Khaitan expects prices to stay Rs. 15-Rs. 20 higher per kg this season. “If weather is conducive, prices will remain at this level; if weather is foul, production will take a hit and prices will rise,” he points out.
Streaming through
Though the burst of aggression and an inorganic route to growth helped it take production from 42 million kg in FY05 to 82 million by FY12 and an additional 22 million kg from overseas gardens, the Khaitans are not bullish on acquisitions right now.
“The outlook on tea for the long-term is positive, and so assets are not only difficult to come by, but also highly priced,” explains Khaitan. “With the tea outlook positive for the next four-five years, people are holding on to assets, and we must learn to sit and wait. If it doesn’t make financial sense, we should not and will not buy.”
There is a deficit in inventory, domestic as well as overseas. “But instead of buying gardens at a high price to spur growth, we would rather reduce our debt further and strengthen the balance sheet,” he adds.

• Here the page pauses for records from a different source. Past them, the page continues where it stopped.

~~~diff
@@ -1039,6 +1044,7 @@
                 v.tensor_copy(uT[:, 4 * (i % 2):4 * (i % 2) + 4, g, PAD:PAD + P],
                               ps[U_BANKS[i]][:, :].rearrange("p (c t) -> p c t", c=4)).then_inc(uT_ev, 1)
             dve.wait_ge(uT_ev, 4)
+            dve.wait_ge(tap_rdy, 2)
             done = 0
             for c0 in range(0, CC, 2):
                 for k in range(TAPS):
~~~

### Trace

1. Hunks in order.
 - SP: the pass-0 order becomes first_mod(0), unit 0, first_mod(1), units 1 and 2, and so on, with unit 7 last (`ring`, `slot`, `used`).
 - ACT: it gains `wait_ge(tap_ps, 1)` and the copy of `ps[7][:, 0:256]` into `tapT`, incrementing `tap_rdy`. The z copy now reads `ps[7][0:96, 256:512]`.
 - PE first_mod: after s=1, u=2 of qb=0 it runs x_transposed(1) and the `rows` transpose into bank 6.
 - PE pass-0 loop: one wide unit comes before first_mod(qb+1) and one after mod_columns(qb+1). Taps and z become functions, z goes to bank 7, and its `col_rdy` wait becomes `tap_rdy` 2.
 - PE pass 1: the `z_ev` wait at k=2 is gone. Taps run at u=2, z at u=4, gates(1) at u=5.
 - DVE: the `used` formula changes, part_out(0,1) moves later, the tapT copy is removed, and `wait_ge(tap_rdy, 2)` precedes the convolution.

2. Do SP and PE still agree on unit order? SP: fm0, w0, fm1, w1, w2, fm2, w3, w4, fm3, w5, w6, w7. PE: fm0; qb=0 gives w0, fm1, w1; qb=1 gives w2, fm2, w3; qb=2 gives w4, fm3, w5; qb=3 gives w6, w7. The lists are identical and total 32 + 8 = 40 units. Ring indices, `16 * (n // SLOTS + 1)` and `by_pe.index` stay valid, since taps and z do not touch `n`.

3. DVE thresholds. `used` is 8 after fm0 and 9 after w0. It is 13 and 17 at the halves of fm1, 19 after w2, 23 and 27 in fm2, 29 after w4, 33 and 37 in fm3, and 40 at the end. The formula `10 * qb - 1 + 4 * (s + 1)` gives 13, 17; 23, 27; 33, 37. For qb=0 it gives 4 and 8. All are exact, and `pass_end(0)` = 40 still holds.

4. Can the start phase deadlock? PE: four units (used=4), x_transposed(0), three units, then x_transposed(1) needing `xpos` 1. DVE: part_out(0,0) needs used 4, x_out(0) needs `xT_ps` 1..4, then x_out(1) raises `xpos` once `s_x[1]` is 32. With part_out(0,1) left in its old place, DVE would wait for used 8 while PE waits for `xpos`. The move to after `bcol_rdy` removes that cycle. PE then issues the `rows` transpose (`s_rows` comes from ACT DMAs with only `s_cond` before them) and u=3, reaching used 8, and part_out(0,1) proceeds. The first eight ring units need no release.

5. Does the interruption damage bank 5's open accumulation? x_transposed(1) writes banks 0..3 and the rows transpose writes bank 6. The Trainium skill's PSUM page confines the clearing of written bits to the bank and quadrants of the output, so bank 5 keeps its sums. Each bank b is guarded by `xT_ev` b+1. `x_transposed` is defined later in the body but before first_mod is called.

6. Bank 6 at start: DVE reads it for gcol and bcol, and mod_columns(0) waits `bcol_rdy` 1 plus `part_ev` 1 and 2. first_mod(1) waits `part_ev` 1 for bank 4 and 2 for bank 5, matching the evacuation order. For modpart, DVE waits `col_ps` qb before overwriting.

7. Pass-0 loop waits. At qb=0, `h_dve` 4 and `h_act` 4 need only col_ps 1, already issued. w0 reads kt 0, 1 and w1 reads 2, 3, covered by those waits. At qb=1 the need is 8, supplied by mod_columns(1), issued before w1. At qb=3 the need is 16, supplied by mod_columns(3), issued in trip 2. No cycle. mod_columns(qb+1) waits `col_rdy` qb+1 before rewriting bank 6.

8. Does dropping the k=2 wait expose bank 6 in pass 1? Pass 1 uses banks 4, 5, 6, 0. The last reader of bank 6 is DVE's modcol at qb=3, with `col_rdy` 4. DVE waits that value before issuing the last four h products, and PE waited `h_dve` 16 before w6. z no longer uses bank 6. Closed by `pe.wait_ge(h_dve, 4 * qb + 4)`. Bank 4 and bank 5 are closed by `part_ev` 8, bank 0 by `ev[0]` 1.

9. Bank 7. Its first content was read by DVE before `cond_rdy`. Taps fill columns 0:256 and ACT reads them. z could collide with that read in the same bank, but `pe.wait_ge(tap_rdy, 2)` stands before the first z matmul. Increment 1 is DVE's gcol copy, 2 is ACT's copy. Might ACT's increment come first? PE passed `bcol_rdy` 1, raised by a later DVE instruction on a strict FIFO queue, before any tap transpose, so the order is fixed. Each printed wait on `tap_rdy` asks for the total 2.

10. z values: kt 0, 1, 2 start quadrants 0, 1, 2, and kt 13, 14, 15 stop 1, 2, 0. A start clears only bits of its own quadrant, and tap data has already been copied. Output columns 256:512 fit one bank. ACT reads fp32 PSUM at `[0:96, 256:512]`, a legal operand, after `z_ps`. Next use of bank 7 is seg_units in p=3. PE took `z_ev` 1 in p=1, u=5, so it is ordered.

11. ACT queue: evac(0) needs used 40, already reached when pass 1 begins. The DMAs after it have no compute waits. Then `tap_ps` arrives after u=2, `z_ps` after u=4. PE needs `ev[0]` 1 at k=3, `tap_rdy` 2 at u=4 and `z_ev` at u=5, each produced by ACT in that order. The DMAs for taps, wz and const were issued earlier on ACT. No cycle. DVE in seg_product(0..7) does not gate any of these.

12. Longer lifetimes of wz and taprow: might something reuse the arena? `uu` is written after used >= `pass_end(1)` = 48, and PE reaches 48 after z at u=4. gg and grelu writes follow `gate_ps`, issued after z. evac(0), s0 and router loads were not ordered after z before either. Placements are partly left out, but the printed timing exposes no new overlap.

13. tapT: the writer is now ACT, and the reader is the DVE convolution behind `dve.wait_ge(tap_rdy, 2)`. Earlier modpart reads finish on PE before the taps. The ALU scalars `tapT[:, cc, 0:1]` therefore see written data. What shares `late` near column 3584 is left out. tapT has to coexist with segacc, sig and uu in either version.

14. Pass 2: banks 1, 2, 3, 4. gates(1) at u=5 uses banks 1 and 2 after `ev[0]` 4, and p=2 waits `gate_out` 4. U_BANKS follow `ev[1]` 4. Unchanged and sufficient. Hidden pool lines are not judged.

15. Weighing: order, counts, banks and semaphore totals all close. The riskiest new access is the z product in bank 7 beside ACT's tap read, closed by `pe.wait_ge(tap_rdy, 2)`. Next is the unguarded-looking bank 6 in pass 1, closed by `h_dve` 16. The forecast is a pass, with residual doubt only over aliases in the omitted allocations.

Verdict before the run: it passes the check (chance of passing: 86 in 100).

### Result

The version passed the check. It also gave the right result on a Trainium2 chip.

At the end of FY12, total debt was pegged at Rs. 166 crore from Rs. 450 crore in FY08. “We have reduced our debt considerably, but there is still some left. Our aim is to move towards being a net zero debt company and then prepare a war chest for the future. We don’t have a large capital expenditure ahead (wage revision has been accounted for last year). We want to generate cash in the next four-five years internally to enable us to buy assets,” he says.
McLeod’s tea estates in other countries yield a sizeable output- four gardens in Vietnam (4.5 million kg), five in Uganda (15 million kg), one in Rwanda (1.7 million kg), five in West Bengal and the rest in Assam. In the quarter just ended, net profit grew by five percent year-on-year to Rs. 123 crore. It ended FY12 with a net profit of Rs. 294 crore on revenues of Rs. 1,445 crore.
Plucking the right leaf
The toughest challenges ahead are labour and weather for McLeod Russel, besides other tea companies. “We have to find ways to combat labour shortage. We have introduced plucking machines at some of our gardens, but that takes a toll on the quality of the leaf. We are also totally exposed to the weather. By being on both ends of the Brahmaputra, we face both drought and floods.”
China is not a threat but an opportunity
Ask him about the threat from China, and he says China is primarily a green tea grower and consumes almost everything it produces. It is just warming up to black tea and “that means a new market is opening up for Indian black tea producers; so China is not a threat, but an opportunity.”
So, has the Indian tea industry done enough to hold on to its number one position as the largest producers of black tea in the world? “We could have done better,” smiles Khaitan, adding, “Tea is a boring business. What you invest today you don’t see for many years, there’s no instantaneous return tomorrow. But we are passionate about tea and are in it for the long-term.”